O realismo e o real

A ideia literária de realismo é tomada de convenções arbitrárias e mutáveis. Nem por isso é menos valiosa.

Abreu Ferreira
3 min readOct 18, 2023

Classificar uma literatura como realista é sempre hiperbólico, pois há uma barreira intransponível entre o mundo literário e o mundo real. Essa barreira é evidente em obras de cunho fantástico tais quais Harry Potter e O senhor dos anéis, mas também se faz presente até mesmo em literaturas de não-ficção, como em Hiroshima, de John Hersey, onde o autor se limita a narrar eventos que de fato aconteceram.

Isso acontece porque a própria seleção dos fatos e sua organização numa narrativa coesa implica uma deformação da realidade, onde os fatos se manifestam de forma largamente aleatória e desconexa. Por isso uma das discussões mais pervasivas nas grades dos cursos de Jornalismo é sobre o quanto é impossível ser verdadeiramente imparcial.

Porém a seção entre literatura e realidade é ainda mais profunda, pois concerne a uma limitação da própria ferramenta do artista da palavra: como nos ensinou Ferdinand de Saussure, o pai da linguística moderna, é da própria natureza da linguagem haver uma ligação arbitrária e imprecisa entre significado e significante.
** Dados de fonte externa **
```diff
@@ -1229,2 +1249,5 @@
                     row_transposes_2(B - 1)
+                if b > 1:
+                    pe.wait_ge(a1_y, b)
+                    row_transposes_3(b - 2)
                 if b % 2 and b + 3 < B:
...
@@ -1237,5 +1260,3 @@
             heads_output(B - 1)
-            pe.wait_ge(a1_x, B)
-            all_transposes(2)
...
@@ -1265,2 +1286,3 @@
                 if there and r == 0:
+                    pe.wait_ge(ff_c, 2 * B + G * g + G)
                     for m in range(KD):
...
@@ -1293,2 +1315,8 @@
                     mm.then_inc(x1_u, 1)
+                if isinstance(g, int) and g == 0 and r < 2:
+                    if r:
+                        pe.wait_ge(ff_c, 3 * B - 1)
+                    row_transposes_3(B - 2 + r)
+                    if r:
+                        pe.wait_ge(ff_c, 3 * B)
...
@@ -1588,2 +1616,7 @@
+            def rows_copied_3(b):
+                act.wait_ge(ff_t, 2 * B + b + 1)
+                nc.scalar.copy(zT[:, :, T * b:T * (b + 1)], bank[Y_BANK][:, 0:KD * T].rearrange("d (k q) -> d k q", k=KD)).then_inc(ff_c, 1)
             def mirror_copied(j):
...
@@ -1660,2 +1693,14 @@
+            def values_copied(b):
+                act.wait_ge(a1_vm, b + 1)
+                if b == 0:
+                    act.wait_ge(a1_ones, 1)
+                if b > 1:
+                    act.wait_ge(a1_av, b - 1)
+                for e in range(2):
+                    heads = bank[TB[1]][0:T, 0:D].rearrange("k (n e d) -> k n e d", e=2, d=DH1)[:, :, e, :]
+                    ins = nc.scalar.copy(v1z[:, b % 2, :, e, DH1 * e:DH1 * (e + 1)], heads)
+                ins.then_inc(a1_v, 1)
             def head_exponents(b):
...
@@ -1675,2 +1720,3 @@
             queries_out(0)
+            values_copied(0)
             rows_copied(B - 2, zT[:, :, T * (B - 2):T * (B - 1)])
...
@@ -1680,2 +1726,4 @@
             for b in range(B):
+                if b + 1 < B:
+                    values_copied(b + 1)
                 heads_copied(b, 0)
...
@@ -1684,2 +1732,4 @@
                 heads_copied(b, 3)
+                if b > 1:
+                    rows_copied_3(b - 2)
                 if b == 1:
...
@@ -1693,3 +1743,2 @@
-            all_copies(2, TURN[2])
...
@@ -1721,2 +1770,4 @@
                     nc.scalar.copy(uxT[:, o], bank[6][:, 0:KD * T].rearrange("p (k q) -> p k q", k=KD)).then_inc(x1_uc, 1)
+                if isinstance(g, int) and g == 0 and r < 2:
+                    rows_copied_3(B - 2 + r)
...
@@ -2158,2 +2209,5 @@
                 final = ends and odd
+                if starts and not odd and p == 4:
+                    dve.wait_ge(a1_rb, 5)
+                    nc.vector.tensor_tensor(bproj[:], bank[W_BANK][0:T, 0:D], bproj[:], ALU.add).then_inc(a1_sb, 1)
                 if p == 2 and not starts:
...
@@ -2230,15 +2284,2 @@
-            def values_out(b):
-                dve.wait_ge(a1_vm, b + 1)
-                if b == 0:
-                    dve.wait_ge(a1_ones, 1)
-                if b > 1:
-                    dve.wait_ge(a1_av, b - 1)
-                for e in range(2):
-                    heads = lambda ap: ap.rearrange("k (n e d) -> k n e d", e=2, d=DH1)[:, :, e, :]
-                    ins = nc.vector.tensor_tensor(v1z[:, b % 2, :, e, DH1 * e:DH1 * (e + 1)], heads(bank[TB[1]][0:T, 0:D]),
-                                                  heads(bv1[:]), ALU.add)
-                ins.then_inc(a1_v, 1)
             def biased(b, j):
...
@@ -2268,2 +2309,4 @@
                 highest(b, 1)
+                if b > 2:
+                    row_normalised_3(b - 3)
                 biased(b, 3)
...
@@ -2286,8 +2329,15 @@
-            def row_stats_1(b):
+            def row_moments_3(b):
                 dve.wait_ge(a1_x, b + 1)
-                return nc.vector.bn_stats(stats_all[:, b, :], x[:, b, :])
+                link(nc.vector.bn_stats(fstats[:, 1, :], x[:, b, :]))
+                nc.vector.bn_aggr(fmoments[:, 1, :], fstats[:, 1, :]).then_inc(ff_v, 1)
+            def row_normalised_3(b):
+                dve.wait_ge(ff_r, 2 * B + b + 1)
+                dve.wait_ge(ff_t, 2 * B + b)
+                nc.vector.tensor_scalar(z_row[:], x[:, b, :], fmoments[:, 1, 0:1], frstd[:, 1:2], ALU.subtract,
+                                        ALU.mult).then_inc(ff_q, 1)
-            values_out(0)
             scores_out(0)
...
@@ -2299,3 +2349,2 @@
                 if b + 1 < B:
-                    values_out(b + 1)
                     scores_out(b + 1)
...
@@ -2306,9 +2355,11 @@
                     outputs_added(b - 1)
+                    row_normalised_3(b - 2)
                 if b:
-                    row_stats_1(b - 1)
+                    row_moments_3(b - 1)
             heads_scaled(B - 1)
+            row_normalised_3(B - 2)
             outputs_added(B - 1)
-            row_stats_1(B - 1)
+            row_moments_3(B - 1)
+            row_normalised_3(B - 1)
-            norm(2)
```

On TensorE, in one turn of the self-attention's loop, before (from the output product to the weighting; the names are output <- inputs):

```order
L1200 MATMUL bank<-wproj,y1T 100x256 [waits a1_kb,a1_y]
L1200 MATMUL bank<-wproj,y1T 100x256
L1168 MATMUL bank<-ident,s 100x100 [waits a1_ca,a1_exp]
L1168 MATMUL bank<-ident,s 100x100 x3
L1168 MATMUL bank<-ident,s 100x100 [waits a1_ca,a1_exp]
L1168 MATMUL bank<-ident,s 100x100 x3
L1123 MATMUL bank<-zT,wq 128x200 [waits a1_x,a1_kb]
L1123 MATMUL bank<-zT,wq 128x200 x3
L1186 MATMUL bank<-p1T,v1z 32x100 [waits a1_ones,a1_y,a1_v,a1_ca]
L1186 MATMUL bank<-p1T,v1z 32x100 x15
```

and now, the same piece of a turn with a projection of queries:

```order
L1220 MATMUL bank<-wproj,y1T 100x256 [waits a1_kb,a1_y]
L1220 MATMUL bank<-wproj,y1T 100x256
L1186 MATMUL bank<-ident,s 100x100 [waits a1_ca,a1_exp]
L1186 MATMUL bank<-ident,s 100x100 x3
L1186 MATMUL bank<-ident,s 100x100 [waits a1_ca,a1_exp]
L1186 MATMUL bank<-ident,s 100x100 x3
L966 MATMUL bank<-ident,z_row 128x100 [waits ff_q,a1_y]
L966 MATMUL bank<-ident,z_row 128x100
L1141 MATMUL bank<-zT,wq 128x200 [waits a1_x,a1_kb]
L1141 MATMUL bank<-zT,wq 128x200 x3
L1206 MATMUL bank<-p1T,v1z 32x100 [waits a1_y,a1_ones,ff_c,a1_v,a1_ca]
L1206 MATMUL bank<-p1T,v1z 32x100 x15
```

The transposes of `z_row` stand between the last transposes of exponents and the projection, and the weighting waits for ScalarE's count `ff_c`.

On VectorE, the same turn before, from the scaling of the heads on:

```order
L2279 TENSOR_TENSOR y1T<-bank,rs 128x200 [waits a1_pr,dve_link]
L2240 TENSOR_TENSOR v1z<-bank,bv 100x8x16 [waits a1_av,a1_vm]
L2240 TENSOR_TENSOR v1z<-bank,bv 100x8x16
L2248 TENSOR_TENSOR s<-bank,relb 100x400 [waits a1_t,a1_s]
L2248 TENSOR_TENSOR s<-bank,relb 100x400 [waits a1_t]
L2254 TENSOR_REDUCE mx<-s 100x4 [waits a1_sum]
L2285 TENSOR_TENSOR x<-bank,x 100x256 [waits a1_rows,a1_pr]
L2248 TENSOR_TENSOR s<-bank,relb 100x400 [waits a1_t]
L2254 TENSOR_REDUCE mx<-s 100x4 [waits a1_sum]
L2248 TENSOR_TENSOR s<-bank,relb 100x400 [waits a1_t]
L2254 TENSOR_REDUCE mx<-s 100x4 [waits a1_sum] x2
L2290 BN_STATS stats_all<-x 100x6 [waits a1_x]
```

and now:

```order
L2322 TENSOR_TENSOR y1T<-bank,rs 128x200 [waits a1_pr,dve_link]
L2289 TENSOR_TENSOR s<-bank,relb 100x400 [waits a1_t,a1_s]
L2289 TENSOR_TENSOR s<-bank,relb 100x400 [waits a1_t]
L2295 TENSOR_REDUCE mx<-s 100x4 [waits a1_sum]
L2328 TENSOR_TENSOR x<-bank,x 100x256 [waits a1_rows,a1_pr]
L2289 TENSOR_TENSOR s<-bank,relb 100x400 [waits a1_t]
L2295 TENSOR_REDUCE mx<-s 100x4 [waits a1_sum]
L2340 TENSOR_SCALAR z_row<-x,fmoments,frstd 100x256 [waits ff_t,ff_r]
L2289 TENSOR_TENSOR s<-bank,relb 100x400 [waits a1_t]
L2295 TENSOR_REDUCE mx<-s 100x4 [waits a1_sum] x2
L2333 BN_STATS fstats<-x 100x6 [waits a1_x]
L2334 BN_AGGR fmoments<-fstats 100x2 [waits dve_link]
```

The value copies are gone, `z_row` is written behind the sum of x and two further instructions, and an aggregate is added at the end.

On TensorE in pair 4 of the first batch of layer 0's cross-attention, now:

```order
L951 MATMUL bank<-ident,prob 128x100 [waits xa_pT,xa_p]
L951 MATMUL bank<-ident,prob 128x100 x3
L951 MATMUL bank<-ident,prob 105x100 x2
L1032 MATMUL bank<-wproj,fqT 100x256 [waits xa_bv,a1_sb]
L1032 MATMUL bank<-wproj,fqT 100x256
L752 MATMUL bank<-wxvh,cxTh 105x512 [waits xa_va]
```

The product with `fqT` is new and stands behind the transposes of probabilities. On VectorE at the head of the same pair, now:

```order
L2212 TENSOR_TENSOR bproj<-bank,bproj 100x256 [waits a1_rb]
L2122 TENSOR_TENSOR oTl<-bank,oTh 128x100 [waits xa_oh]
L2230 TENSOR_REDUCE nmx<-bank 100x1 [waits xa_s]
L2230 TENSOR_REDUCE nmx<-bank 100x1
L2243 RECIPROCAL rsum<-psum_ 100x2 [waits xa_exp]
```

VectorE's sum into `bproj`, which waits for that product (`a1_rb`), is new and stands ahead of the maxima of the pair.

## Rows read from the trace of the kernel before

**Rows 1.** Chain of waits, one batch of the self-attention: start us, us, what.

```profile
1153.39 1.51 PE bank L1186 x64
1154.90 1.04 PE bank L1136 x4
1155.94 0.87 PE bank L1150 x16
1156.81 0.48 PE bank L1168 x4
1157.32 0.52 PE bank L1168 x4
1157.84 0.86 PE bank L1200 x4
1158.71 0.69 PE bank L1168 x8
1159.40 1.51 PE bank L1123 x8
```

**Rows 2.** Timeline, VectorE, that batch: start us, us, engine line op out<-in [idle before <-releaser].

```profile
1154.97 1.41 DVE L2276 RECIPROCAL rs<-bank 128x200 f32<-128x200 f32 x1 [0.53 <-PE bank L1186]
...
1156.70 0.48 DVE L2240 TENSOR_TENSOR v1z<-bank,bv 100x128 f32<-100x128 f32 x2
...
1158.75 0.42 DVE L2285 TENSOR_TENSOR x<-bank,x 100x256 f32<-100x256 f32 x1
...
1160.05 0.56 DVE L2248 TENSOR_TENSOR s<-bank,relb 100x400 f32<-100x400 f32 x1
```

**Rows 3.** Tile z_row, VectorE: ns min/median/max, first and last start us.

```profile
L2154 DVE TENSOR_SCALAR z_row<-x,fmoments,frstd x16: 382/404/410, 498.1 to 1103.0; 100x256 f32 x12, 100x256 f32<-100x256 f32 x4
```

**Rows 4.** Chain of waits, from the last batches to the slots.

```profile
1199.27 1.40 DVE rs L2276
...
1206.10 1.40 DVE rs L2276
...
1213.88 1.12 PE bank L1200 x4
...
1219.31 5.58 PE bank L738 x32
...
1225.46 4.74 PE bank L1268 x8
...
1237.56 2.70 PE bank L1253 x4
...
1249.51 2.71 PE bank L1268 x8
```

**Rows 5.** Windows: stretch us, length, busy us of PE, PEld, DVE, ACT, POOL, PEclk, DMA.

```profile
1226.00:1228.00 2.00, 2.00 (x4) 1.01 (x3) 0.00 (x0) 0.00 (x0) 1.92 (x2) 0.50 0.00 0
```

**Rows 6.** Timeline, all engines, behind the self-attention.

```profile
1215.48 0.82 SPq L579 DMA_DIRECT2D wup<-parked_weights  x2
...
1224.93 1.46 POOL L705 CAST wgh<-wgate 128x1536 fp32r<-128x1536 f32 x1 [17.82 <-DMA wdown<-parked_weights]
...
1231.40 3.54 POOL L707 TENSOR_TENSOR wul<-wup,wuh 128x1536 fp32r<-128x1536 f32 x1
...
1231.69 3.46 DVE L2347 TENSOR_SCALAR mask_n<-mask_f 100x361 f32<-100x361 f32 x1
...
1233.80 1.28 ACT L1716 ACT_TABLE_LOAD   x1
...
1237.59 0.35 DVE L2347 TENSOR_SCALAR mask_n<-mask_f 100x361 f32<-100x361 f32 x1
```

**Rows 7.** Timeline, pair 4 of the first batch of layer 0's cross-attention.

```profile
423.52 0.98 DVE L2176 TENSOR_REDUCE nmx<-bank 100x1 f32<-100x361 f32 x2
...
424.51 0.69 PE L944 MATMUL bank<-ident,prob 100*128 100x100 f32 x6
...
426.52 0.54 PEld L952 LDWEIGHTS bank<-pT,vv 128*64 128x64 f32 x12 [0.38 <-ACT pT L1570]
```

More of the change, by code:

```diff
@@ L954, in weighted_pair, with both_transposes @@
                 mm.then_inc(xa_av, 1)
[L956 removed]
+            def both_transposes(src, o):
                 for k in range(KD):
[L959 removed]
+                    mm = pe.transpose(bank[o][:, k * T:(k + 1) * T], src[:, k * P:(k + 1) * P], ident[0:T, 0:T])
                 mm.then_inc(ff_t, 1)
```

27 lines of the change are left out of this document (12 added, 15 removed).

A palavra “cachorro” não é um cachorro e, por mais que tentemos qualificá-la através de adjetivos (vira-lata, manso, de médio porte etc.), jamais o será, da mesma forma que uma partitura não é uma música e uma fotografia não é uma paisagem.

Assim sendo, em se tratando de literatura, a ideia de realismo é tomada por convenções, que aliás sofrem mudanças apreciáveis ao longo do tempo, como comprovou Erich Auerbach ao escrever Mimesis, uma história da literatura ocidental de Homero a Virginia Woolf com base na forma como cada período preferiu fazer sua representação literária da realidade.

Convém sublinhar que a impossibilidade de representar a realidade tal qual ela é não dispensa os autores de tentarem se aproximar dela. Aristóteles já recomendava representar as coisas não como elas são, mas como elas poderiam (ou deveriam) ser. O efeito imersivo da ficção, de onde ela deriva o seu poder, é rompido no momento em que algo impossível dentro de suas próprias regras acontece. Harry Potter pode derrotar trasgos e basiliscos, mas no momento em que desenhar um círculo quadrado a suspensão voluntária de descrença (na expressão de Coleridge) será rompida.

Dito isso, tolos aqueles que renegam a ficção como uma frivolidade de desocupados. Aristóteles considerava a composição poética mais filosófica e mais nobre que o registro histórico justamente por sua cizânia com a realidade: toda literatura, ao construir uma realidade fictícia, organiza e confere unidade à realidade propriamente dita, tornando-a mais inteligível.

Por exemplo A metamorfose, de Franz Kafka, embora envolva a transformação de um caixeiro viajante num inseto gigante — um acontecimento absurdo — , é capaz de representar realidades sociais e psicológicas de uma forma que bibliotecas inteiras de sisudez acadêmica não seriam capazes. É de sua deformação da realidade propriamente dita que ela deriva seu saber narrativo.